» WORK TO BE COMPLETED
Pick out each line in these entries that contains the string "made".

» WORKING DATA

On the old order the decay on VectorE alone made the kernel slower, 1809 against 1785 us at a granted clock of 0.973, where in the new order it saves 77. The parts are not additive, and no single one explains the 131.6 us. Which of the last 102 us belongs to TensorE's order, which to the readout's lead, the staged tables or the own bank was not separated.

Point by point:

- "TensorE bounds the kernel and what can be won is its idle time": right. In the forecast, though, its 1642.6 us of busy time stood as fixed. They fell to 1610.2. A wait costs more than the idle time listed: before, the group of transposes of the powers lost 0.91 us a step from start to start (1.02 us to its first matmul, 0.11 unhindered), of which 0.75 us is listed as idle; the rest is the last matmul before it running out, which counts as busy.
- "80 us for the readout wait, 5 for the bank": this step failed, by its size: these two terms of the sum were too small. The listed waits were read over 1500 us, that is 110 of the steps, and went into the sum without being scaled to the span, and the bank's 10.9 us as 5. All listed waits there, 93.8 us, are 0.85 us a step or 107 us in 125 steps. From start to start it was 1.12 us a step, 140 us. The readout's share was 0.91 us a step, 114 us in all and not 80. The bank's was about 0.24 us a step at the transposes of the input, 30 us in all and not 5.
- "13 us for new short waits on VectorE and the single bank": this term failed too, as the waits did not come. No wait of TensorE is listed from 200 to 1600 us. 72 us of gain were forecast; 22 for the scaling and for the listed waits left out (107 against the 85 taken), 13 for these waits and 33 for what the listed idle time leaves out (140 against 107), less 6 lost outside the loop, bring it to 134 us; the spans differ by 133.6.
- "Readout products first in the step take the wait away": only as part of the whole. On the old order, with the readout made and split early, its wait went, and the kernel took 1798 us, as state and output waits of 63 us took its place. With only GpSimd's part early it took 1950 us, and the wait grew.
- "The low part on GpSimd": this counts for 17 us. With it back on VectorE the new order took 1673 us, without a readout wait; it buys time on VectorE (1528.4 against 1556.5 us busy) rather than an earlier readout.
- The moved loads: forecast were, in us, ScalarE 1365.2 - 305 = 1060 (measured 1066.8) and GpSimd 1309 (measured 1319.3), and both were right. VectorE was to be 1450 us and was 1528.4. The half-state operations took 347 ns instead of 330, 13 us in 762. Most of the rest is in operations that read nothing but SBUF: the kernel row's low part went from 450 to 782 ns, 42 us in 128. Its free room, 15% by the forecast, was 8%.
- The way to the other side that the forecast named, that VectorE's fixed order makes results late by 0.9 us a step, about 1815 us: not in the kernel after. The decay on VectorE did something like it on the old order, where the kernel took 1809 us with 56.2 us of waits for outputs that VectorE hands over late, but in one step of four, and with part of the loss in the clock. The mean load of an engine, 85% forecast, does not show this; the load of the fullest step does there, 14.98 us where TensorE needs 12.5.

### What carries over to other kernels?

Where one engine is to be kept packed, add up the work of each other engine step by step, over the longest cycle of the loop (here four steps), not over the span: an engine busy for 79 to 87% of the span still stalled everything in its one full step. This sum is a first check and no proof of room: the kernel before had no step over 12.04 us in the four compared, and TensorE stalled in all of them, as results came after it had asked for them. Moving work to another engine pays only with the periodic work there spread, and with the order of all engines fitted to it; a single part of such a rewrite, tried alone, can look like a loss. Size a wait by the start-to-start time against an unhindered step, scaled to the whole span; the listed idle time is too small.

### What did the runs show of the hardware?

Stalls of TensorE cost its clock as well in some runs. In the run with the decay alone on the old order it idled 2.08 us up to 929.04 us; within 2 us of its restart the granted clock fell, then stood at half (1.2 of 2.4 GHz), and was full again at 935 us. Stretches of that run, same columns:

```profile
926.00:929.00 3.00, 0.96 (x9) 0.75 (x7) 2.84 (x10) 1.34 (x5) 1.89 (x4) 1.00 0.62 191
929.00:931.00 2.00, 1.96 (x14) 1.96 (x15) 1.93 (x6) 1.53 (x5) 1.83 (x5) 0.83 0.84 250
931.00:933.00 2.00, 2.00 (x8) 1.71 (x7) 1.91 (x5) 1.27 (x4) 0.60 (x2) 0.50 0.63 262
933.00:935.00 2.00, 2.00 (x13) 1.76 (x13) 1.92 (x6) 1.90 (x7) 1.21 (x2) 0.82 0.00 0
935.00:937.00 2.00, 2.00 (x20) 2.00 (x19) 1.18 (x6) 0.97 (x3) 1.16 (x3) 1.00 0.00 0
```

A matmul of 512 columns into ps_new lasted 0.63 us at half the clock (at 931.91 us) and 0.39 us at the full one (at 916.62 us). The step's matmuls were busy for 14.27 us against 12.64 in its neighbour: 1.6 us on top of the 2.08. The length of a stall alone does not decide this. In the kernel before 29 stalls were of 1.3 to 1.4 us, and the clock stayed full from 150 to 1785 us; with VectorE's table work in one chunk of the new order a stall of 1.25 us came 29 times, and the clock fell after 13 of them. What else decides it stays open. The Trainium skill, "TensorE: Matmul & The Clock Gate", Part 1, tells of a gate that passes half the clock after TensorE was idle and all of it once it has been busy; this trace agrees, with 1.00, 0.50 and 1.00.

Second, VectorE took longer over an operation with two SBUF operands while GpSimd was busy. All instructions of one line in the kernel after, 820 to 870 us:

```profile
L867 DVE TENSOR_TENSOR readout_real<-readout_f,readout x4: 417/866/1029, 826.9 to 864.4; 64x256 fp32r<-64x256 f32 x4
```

» FINISHED TASK
On the old order the decay on VectorE alone made the kernel slower, 1809 against 1785 us at a granted clock of 0.973, where in the new order it saves 77. The parts are not additive, and no single one explains the 131.6 us. Which of the last 102 us belongs to TensorE's order, which to the readout's lead, the staged tables or the own bank was not separated.
- "Readout products first in the step take the wait away": only as part of the whole. On the old order, with the readout made and split early, its wait went, and the kernel took 1798 us, as state and output waits of 63 us took its place. With only GpSimd's part early it took 1950 us, and the wait grew.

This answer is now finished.